Som não-diegético é aquele que não pertence ao universo da história. A música orquestral que sobe num momento dramático, por exemplo, é ouvida apenas por nós. Em O Pagador de Promessas (1962), de Anselmo Duarte, a trilha de Gabriel Migliori é não-diegética e intensifica o drama de Zé do Burro sem que ele a escute. Essa camada sonora orienta a emoção do público, mas não interfere na percepção dos personagens.

## Comparativo direto: diegético vs não-diegético

| Critério | Som diegético | Som não-diegético | |----------|---------------|-------------------| | Origem | Dentro da cena | Fora da cena | | Percepção dos personagens | Eles ouvem | Eles não ouvem | | Função narrativa | Reforça realismo | Guia emoção do espectador | | Exemplo clássico | Rádio em Limite (1931) | Trilha em Deus e o Diabo na Terra do Sol (1964) | | Uso comum | Diálogos, ruídos, música tocada | Trilha incidental, narração em off |

Perceba: um mesmo filme alterna os dois tipos. Em Vidas Secas (1963), de Nelson Pereira dos Santos, o som do gado e do vento é diegético, enquanto a música de Leonard Alves, não-diegética, sublinha a seca. A escolha é sempre criativa, como lembra o Instituto de Cinema (InC): não há certo ou errado, há decisão narrativa.

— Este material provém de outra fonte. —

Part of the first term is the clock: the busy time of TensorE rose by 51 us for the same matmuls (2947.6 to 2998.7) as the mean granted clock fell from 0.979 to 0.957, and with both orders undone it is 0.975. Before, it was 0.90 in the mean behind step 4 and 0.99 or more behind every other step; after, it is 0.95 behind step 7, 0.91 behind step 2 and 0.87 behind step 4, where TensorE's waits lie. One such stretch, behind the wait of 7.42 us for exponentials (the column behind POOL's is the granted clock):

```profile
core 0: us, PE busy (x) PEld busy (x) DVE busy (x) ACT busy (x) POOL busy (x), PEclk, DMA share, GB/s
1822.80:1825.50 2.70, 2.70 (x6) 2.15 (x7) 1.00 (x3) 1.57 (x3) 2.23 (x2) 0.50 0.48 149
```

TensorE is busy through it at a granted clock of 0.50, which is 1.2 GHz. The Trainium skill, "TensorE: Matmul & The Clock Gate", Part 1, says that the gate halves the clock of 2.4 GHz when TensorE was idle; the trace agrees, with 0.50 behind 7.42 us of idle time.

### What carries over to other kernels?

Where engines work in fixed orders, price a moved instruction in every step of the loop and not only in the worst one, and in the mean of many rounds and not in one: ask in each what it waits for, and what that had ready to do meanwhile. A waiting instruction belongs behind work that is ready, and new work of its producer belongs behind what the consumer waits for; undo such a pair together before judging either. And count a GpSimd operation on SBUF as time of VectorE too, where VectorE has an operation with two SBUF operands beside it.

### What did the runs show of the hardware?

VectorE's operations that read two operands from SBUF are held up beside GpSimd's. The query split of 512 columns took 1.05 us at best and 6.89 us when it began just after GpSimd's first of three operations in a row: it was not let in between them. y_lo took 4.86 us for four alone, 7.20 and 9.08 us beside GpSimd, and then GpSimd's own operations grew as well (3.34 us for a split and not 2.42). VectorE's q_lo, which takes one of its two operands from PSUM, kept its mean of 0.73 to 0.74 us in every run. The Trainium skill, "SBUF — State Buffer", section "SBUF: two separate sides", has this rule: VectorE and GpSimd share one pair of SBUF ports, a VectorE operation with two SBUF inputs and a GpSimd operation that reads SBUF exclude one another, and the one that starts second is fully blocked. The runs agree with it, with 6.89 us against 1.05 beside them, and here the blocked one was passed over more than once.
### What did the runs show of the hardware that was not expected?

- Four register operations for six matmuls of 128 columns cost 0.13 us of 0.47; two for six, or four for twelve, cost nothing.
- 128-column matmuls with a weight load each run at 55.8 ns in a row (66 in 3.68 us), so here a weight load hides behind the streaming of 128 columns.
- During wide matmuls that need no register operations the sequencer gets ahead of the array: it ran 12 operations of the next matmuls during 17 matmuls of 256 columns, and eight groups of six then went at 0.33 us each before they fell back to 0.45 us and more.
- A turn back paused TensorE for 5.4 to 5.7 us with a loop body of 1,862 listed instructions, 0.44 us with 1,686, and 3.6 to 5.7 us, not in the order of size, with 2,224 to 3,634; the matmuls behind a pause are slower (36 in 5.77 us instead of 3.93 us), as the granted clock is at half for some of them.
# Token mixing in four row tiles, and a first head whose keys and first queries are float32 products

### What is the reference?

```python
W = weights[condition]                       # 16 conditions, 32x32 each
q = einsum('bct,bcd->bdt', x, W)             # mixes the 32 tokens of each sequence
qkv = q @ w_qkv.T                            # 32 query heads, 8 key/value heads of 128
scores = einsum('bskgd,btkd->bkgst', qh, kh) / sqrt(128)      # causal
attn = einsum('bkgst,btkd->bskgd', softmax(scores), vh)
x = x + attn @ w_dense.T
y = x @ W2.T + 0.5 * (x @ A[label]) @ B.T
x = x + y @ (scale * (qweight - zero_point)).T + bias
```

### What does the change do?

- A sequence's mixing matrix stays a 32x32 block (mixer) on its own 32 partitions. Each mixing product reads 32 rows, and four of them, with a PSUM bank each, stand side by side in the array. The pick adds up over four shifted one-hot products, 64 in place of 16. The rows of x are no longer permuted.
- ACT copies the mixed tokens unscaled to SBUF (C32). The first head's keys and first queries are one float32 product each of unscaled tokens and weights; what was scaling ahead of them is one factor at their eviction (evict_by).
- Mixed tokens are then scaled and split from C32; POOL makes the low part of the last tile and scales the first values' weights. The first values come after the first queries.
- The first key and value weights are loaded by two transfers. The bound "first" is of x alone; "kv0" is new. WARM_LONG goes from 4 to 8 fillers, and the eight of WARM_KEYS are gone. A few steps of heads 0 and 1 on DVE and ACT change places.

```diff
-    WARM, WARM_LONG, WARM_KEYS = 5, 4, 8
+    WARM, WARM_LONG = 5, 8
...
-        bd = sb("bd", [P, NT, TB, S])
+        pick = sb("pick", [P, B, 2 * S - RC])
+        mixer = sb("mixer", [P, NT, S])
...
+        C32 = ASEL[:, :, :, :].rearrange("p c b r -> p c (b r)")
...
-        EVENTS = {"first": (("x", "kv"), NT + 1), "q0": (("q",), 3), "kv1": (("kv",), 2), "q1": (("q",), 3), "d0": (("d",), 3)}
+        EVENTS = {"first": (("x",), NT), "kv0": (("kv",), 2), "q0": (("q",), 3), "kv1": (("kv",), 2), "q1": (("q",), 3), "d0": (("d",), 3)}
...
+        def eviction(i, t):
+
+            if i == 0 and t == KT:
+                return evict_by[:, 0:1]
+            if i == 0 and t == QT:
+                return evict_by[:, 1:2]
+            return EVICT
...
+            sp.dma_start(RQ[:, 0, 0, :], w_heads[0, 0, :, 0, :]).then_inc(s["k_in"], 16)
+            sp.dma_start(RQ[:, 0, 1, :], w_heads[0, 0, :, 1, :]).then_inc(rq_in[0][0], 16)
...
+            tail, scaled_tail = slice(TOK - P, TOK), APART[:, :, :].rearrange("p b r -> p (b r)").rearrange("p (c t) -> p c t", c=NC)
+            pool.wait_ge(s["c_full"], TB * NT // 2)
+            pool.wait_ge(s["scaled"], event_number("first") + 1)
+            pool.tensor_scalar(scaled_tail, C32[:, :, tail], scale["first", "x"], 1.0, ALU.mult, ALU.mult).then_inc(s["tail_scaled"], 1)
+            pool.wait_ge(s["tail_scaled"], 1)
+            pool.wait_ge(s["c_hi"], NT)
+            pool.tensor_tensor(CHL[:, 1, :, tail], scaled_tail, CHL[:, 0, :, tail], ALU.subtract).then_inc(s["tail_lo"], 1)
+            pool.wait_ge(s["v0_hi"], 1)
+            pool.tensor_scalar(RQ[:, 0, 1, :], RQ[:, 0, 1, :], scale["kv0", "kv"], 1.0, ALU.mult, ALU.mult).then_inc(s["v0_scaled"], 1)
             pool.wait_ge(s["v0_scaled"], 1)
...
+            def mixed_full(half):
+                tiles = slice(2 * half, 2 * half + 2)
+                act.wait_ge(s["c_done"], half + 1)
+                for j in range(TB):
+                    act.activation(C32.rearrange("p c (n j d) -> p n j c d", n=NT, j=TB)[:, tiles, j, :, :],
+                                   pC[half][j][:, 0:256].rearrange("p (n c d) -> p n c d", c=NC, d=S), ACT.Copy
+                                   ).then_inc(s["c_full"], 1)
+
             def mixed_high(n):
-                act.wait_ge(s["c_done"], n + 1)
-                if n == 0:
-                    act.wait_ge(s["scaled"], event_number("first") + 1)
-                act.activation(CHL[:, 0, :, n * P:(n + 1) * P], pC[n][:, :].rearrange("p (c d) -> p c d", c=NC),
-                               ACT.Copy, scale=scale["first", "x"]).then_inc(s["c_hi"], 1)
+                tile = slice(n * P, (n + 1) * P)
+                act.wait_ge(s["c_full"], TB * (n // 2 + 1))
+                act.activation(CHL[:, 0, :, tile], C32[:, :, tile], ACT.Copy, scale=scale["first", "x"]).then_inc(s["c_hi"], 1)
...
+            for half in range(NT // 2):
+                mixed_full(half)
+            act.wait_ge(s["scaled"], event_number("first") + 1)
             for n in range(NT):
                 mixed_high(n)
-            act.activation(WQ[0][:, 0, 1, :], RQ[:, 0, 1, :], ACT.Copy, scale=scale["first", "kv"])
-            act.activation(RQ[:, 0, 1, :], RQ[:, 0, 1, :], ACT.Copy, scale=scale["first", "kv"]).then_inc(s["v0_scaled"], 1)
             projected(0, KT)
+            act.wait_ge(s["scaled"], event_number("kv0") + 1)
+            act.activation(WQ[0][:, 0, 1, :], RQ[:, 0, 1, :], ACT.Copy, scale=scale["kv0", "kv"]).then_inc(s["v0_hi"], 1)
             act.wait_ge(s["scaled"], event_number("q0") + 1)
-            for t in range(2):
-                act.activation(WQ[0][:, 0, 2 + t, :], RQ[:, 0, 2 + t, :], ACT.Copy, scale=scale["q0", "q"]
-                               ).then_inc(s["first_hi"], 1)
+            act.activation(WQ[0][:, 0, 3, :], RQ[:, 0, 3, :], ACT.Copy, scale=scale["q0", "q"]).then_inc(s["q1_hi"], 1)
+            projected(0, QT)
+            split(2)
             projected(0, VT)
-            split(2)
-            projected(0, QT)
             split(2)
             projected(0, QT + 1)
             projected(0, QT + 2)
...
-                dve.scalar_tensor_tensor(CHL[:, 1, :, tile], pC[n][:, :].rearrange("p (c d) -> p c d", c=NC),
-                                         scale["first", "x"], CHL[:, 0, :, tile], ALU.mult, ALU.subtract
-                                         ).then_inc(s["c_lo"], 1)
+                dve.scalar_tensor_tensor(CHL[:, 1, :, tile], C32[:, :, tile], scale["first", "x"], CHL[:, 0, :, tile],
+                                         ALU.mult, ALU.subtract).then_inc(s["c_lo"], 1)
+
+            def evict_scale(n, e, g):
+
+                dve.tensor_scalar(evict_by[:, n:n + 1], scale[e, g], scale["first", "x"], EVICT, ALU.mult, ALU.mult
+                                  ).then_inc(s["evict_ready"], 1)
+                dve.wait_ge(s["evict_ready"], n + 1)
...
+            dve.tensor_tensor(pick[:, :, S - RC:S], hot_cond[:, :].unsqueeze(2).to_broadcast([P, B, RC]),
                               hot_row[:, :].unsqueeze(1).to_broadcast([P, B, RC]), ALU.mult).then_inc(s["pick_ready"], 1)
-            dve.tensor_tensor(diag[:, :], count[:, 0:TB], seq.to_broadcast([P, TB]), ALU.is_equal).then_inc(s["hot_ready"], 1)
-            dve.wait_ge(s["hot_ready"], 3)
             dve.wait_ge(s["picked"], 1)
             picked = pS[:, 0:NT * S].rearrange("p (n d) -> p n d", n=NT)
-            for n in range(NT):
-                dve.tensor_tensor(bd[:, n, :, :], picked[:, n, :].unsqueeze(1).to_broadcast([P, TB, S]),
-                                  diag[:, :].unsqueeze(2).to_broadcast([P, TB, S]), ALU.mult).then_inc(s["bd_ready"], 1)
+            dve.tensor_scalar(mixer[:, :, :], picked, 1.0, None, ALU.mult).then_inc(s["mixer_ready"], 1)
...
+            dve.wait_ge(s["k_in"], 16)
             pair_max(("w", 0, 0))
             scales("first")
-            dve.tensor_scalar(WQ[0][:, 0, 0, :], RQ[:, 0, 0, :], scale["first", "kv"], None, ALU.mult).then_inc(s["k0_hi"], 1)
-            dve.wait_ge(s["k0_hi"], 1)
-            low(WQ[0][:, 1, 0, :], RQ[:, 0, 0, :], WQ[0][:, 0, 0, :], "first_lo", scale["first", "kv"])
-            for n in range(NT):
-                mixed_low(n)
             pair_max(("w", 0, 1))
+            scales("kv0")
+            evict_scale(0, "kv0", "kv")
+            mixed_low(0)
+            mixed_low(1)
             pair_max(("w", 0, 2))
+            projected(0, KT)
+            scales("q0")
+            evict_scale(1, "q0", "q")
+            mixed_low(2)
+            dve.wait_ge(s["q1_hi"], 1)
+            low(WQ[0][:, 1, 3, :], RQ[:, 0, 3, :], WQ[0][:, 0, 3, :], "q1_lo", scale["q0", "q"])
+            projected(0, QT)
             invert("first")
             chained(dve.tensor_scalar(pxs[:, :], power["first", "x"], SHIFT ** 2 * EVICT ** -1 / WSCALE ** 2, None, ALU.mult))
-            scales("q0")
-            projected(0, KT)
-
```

## Como reconhecer na prática?

Preste atenção se o personagem reage ao som. Se ele vira a cabeça ou dança, é diegético. Se a música continua quando a cena corta, é não-diegética. Um bom exercício é assistir a uma cena de Central do Brasil (1998), de Walter Salles, e anotar quando a trilha de Jaques Morelenbaum assume sem que Dora ouça. Isso revela a intenção do diretor.

## Veredito: qual usar?

Se você é cineasta ou estudante, use o som diegético para criar imersão e realismo, e o não-diegético para conduzir a emoção. Para quem busca entender filmes, a dica é assistir com atenção aos dois planos sonoros. Não há um melhor, há funções distintas. Em clássicos, a combinação dos dois é o que torna a experiência rica.

## Perguntas frequentes

### Som diegético é o mesmo que som interno?

Não. Som interno é um tipo de som diegético que vem da mente do personagem, como um pensamento ou memória. O som diegético abrange tudo que está no mundo da história, incluindo o que é subjetivo. Já o não-diegético está fora desse mundo.

### Música de fundo é sempre não-diegética?

Em geral, sim. Mas há exceções: se um personagem liga um toca-discos, a música é diegética, mesmo que funcione como fundo. A diferença está na origem, não na função.

### Como o som diegético ajuda na narrativa?

Ele ancora o espectador no tempo e espaço da cena. Sons de rua, por exemplo, situam a ação em um ambiente urbano. Sem eles, o filme perde realismo e o público se distancia.

### Posso usar som diegético em um curta amador?

Pode e deve. Gravar sons do ambiente ou incluir uma música tocada por um personagem é simples e barato. Isso dá credibilidade à cena sem depender de trilha licenciada.

### Qual a diferença entre diegético e extradiegético?

São sinônimos. Diegético refere-se ao mundo da história; extradiegético ou não-diegético, ao que está fora dele. Os termos são usados de forma intercambiável na teoria do cinema.

### O que é som meta diegético?

É um termo menos comum, usado para sons que misturam os dois níveis, como uma música que começa não-diegética e, de repente, é revelada como vinda de um rádio na cena. É um recurso criativo que surpreende o espectador.

Agora que você sabe diferenciar, que tal revisitar um clássico com novos ouvidos? Escolha Deus e o Diabo na Terra do Sol e preste atenção em cada camada sonora. Você verá que o cinema brasileiro está vivo, e o som é parte essencial dessa vitalidade. Para se aprofundar, vale ler o guia da AV Makers ou o material do Instituto de Cinema, que explicam o conceito com exemplos práticos.